Dla mnie to nieosiągalne, więc pozostaje mi Wam kibicować i zachwycać się widokami
: 15 sierpnia 2016, 23:35
autor: HalinkaŚ
Powodzenia Groszki :> :>
: 18 sierpnia 2016, 0:14
autor: Dżola Ry
Wiolcia... eh! Macie fantazję!
Wiatru w plecy Wam życzę
Odzywajcie się czasem
Robert J pisze:Rewelacyjna sprawa !
Dla mnie to nieosiągalne, więc pozostaje mi Wam kibicować i zachwycać się widokami
Robert, a może trzeba znaleźć sposób?
Jak
Wiolcia i
Doczepka? Zwolnili się z pracy w Polsce, pojechali do Anglii, zarobili na podróż i spełniają marzenie!
: 21 sierpnia 2016, 14:13
autor: Wiolcia
Hej hej ponownie! Dzięki wszystkim za miłe słowa i doping. Przydadzą się!

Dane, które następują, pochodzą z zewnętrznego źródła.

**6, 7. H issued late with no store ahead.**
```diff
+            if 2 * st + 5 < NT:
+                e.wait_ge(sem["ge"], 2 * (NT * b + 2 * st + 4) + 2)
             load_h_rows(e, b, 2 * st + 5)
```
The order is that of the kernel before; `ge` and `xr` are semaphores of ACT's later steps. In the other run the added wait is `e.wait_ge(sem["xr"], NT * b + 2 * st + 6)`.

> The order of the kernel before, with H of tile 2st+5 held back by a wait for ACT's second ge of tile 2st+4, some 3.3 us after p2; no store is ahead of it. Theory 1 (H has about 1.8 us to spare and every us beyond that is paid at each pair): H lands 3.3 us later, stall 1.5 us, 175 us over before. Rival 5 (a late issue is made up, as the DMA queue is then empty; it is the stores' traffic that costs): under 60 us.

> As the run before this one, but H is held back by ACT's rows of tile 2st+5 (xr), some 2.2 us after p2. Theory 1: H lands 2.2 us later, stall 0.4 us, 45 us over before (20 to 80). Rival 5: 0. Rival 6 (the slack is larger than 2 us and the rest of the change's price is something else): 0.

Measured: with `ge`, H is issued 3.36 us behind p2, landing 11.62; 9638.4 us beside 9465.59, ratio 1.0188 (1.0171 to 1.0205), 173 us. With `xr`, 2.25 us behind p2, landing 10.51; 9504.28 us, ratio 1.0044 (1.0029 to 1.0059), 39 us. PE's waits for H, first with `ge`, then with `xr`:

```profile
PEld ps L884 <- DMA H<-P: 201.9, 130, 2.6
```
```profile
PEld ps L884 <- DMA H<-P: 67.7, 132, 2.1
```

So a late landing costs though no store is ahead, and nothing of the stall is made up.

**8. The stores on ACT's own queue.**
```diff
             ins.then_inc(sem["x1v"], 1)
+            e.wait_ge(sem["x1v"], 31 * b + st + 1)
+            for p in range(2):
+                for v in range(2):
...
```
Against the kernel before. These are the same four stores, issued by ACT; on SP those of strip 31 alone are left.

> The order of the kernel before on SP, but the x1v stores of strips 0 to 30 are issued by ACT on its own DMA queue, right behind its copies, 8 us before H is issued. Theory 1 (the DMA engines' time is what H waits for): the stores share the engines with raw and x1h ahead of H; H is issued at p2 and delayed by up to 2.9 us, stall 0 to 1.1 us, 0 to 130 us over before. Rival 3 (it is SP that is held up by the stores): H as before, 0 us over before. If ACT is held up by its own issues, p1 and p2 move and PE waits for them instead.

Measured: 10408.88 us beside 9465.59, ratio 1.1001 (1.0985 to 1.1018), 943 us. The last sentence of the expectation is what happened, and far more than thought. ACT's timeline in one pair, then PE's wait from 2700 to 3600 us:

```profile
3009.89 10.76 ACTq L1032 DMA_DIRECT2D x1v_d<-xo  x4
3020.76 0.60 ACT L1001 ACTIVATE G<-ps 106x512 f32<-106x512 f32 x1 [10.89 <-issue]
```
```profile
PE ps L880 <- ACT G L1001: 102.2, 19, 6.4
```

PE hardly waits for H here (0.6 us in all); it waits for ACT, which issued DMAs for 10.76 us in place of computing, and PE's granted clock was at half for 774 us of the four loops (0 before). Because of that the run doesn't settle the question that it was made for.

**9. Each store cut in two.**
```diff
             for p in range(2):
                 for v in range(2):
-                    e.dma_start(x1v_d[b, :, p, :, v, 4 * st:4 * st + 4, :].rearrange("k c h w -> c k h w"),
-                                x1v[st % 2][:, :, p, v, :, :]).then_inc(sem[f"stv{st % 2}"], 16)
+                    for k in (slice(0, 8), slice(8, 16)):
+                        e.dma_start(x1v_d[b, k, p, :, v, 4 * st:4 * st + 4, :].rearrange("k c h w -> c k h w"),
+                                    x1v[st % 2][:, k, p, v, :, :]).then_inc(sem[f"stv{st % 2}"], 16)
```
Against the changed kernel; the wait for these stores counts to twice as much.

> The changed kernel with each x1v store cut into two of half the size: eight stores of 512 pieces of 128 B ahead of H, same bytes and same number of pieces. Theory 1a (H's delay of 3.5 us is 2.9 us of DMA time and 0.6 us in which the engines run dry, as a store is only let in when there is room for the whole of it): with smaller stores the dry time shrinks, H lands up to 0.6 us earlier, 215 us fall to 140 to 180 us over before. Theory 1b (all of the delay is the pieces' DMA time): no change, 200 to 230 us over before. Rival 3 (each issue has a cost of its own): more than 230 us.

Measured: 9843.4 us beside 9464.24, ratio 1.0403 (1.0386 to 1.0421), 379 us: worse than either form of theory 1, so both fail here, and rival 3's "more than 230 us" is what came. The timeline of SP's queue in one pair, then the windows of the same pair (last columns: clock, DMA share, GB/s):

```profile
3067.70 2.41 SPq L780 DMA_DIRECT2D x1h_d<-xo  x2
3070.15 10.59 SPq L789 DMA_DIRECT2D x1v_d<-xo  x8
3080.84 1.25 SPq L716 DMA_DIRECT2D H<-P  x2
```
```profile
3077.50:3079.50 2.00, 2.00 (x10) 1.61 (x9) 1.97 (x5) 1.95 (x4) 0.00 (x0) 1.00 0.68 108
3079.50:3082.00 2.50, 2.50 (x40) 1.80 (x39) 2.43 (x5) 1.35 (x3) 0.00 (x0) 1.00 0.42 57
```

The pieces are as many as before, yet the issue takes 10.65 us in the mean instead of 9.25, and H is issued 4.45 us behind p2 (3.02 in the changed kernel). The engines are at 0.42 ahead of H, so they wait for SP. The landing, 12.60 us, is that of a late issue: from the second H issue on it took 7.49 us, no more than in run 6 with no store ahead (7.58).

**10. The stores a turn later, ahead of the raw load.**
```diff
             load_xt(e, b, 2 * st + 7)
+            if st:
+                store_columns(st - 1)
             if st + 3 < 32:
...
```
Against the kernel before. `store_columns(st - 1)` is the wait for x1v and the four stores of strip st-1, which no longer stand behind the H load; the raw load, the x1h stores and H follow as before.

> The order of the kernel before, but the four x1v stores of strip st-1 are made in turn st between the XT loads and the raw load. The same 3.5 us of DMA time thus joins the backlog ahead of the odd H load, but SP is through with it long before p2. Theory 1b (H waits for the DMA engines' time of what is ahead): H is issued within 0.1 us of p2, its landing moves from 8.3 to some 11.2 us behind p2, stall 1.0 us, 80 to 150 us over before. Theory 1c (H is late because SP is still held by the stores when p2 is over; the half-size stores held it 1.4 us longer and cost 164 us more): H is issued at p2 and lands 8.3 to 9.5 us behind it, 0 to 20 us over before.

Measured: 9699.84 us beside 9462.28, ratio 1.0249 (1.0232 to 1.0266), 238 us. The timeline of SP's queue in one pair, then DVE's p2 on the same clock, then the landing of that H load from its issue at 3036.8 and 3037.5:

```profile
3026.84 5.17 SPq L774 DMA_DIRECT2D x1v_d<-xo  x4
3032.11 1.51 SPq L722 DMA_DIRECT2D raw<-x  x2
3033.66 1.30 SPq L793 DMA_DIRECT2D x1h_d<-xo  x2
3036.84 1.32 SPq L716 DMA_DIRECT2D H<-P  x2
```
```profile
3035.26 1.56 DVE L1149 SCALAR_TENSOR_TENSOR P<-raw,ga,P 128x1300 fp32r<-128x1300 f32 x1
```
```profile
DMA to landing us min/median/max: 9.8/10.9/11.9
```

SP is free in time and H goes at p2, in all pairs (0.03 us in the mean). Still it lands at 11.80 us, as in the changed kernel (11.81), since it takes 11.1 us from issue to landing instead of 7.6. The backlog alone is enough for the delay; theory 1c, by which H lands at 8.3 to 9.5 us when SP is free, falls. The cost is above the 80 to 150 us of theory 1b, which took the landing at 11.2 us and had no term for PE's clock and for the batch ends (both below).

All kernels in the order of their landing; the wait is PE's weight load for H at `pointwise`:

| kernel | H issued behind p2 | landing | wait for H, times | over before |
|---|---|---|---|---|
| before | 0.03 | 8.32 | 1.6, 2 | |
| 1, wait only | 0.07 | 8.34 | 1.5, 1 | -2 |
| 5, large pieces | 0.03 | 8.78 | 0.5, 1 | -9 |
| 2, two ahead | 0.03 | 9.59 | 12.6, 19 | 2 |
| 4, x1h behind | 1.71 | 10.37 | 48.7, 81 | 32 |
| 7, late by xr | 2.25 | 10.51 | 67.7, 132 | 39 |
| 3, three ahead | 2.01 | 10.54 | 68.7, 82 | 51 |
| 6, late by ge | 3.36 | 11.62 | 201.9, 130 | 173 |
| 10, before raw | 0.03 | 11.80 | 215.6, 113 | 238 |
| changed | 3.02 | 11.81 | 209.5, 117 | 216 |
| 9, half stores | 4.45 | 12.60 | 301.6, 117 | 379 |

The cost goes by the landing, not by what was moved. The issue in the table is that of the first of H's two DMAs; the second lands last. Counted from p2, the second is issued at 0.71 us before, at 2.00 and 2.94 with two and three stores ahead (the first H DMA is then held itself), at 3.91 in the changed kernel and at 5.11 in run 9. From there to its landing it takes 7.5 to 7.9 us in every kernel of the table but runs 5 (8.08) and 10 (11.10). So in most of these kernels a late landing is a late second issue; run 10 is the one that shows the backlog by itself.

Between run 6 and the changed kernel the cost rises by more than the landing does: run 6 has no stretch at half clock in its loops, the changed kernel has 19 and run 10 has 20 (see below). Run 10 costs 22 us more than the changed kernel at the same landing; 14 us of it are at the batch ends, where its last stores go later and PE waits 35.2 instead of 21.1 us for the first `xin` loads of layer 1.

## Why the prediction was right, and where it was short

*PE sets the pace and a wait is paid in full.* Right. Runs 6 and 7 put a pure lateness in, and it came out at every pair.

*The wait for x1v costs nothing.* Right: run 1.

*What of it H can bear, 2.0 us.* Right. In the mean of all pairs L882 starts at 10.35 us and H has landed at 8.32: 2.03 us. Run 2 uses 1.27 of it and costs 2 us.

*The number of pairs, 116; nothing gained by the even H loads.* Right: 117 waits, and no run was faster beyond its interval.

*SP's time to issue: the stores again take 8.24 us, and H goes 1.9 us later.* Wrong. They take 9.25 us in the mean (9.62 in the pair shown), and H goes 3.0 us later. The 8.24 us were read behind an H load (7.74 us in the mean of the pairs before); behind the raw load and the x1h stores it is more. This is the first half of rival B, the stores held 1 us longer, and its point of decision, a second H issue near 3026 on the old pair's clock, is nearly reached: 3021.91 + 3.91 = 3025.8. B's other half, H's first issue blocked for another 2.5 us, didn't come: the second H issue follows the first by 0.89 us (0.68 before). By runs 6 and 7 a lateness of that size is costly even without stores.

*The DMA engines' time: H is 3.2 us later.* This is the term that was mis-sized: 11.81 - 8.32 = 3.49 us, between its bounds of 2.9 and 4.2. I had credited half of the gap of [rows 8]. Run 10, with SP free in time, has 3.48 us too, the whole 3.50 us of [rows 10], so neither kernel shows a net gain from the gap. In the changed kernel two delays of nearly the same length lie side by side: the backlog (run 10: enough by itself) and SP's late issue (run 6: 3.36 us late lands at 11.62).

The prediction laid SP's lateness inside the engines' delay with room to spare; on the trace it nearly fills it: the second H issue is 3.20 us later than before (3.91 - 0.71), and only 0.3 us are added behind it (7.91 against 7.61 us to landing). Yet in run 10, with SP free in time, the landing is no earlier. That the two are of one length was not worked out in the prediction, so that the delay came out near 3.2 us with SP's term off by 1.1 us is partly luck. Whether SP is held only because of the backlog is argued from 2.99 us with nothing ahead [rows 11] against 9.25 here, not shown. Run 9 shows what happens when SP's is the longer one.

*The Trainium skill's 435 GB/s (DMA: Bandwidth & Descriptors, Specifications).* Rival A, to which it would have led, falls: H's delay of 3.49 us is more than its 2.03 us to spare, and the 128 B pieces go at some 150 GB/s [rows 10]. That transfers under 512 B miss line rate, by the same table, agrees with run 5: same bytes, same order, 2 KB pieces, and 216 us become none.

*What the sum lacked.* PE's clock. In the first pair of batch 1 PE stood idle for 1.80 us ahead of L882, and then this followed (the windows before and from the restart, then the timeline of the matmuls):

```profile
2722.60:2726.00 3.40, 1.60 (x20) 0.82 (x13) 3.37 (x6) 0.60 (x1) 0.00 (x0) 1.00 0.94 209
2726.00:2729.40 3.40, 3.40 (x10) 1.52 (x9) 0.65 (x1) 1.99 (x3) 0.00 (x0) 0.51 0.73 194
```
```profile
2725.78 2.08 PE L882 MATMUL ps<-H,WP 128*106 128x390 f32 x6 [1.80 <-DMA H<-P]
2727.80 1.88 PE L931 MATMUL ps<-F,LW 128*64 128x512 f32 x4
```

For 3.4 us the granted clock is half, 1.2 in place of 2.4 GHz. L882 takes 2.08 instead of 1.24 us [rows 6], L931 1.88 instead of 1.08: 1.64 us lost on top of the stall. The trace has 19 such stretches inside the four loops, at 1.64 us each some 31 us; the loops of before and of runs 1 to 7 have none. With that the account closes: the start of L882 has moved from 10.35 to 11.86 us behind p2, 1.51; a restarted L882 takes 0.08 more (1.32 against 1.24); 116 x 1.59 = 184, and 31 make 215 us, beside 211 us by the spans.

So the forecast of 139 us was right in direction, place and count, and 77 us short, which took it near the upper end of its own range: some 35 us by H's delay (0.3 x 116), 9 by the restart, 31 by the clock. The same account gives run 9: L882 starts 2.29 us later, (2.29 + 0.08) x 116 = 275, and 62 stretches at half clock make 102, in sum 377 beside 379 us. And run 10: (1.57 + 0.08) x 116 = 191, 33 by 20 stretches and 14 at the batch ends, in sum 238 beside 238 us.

Za nami już 2 tysiące kilometrów po Rosji i Mongolii, która nie raz wystawiała nas na szereg prób. Trudny to kraj do rowerowania, ale dajemy radę i aktualnie odpoczywamy w Ułan Bator, skąd jutro ewakuujemy się pociągiem pod granicę chińską. Stamtąd jeszcze kilka dni na rowerze, a potem wjazd do Chin.
A na stronie pierwszy tekst, jeszcze z Ukrainy, z pierwszych dni naszego wyjazdu.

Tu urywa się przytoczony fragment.